PDA

View Full Version : Use of curl or wget


davidjohnson6
15th May 2009, 02:08
Anyone out there tried using cURL (or wget / pavuk for that matter) on airline websites ?

If so, any hints about how to get it to work ?
I've managed to get cURL to download a homepage, follow links, have checked the cookie stuff, can send a convincing string to assume the identity of Firefox 3.0.6 but am having trouble posting urlencoded form data (yes, I've gone through the list of form fields) to get a satisfactory result.

I'm not so ambitious as to try to build PHP scripts around it - I'd just like a single (rather long) command line call to cURL to work first !
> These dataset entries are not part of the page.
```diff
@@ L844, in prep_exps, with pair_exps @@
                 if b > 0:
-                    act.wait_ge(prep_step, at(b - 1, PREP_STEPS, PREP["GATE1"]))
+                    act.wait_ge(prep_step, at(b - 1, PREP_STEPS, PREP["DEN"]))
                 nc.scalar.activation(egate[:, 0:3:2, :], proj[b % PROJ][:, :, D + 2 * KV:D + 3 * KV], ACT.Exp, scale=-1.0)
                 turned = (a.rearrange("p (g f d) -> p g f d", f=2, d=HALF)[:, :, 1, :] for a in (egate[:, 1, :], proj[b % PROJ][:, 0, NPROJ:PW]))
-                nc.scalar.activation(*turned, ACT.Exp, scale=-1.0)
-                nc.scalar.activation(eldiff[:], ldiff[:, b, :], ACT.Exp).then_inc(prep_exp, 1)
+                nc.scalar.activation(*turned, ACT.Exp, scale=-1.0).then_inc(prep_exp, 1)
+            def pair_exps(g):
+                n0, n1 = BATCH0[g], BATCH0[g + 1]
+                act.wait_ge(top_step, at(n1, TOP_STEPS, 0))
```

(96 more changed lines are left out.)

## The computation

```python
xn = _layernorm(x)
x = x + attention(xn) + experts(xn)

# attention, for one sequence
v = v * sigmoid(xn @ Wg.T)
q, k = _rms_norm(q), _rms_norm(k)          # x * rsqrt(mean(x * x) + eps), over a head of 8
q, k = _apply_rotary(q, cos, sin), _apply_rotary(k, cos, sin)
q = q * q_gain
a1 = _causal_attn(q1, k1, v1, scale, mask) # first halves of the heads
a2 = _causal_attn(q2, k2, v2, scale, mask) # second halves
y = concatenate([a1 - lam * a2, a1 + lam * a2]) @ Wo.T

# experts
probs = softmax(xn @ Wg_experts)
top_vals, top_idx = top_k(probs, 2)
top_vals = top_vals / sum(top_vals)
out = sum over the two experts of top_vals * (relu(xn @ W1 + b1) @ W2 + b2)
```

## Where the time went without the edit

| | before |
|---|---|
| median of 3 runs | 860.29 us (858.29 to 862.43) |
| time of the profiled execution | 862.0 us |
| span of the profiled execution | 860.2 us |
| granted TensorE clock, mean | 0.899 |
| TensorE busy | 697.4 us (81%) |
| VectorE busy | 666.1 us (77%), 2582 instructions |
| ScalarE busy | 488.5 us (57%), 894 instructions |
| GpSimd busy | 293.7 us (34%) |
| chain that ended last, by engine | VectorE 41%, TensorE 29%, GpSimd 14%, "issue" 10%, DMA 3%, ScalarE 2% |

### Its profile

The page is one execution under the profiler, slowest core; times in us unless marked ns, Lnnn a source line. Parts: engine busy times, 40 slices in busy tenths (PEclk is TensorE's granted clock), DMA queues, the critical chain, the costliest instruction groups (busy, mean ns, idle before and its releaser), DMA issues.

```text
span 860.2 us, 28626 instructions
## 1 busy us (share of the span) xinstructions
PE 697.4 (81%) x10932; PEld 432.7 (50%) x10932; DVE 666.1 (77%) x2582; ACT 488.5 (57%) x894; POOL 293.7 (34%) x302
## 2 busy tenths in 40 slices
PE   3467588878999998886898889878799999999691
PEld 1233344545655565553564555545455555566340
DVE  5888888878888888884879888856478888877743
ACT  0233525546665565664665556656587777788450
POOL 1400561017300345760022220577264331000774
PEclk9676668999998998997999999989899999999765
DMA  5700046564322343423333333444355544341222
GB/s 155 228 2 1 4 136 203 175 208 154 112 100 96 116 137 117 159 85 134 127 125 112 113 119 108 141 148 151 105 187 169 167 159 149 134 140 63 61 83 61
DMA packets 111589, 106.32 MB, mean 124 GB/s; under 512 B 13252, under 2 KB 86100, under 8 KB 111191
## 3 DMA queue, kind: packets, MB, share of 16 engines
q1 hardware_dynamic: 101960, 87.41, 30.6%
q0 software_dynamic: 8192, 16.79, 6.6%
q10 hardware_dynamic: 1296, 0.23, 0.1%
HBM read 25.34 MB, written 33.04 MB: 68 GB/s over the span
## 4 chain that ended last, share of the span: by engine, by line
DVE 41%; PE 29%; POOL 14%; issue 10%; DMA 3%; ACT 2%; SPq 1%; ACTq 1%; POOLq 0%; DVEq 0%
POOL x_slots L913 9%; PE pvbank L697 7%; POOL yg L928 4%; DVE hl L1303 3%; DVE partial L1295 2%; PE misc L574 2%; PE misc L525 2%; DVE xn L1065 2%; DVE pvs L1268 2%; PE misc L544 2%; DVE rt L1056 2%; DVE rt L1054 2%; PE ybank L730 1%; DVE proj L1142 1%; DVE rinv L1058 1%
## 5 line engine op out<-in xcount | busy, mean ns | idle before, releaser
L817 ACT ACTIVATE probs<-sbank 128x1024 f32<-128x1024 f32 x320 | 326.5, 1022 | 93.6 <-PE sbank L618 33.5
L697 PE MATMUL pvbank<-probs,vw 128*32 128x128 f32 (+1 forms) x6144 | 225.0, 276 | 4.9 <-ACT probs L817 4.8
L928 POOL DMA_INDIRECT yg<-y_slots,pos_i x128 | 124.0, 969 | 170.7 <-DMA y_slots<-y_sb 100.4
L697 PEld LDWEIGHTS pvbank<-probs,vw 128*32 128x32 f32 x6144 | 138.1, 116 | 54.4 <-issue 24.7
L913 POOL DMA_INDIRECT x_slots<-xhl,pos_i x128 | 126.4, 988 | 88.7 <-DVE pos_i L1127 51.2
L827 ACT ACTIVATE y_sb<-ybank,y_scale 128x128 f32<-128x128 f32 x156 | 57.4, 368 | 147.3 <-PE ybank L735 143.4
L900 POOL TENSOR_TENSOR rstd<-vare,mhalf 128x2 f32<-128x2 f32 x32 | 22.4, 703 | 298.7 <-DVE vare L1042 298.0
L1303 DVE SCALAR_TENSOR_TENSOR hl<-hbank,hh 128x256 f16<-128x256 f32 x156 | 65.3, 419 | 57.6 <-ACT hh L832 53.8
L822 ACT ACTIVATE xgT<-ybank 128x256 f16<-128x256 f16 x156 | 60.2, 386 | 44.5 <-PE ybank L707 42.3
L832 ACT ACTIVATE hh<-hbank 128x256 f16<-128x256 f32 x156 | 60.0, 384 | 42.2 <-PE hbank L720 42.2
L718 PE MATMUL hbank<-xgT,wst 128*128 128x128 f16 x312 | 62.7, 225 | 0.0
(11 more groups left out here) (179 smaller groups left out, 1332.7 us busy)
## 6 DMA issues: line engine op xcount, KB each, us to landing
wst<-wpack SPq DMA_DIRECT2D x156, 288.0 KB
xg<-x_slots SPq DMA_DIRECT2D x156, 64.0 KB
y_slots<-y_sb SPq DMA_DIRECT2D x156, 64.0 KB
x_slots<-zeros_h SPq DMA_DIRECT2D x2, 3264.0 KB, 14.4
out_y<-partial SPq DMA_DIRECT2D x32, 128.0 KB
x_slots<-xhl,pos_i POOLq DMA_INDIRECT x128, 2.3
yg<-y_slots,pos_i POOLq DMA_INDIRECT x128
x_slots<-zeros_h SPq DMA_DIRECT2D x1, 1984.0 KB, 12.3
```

Comments and suggestions welcome

bnt
15th May 2009, 11:21
So, does that mean you're still pursuing the screen-scraping (http://www.pprune.org/computer-internet-issues-troubleshooting/366394-automated-fare-query-engine.html#post4795825) thing? You're pretty much at the mercy of the site and its developers, so if standard methods don't work reliably, you may want to ask yourself why. You ought to be aware that airlines are actively fighting that e.g. Ryanair (http://www.telegraph.co.uk/travel/travelnews/2510867/Ryanair-takes-action-against-website-screen-scraping.html), FlyBE (http://www.breakingtravelnews.com/article/20080808133034569), possibly more. I don't agree with anything that overloads the airline websites and makes them harder for people to use. FlyBE are actually going to open up an XML API (http://www.flybe.com/news/0902/3065.htm) to 3rd parties, because of what screen-scrapers are doing to the site.

davidjohnson6
15th May 2009, 21:48
I completely understand from the point of view of a web services manager the need to keep a site up and running 99.9% (or better) of the time - I've learnt from experience that when manually searching airline websites, 8 pm is a bad time to do any kind of heavy manual searching, while at 3 am a website is rather more responsive. I do not intend to make a time when a webserver is struggling even worse.

However, I expect the company with that website to act in a reasonably transparent way. If a company wishes to trumpet continuously how cheap its products are, I expect to be able to search through its inventory reasonably easily to find these cheap products, instead of finding that the product I'm interested in is cheap for only 5 arbitrary days out of a 5 month period (along with an exhortation to keep returning to the website to search out cheap products). Easyjet as an example is one of the LCCs that has made a reasonable good job of coming up with a website that meets these expectations. My ire is directed at websites that are less consumer friendly. Presenting a website that is frankly difficult to search was acceptable in 1999; companies should be able to do better now.

An example of the importance of search is buying train tickets in the UK. Thetrainline.com had a website that was frankly awkward to use if one was price sensitive rather than time sensitive in choosing the train to book. Gner.com came up with a website that made it *much* easier to see the prices of trains at different times, giving me considerable encouragement to purchase from their website instead.

If companies can't or won't produce a website that is easy to search or act in a non-transparent manner over pricing, then it might be worth my considering building my own tools to search a website !

Saab Dastard
15th May 2009, 22:15
Interesting that you should mention the trainline.com - the website (and subsequently the call centre application) actually used screenscraping itself in the early days, to read the availability for a journey from the venerable CRS (reservations service) that was hosted by (then) SEMA, but dated back to the BRBS (British Rail Business Systems) days.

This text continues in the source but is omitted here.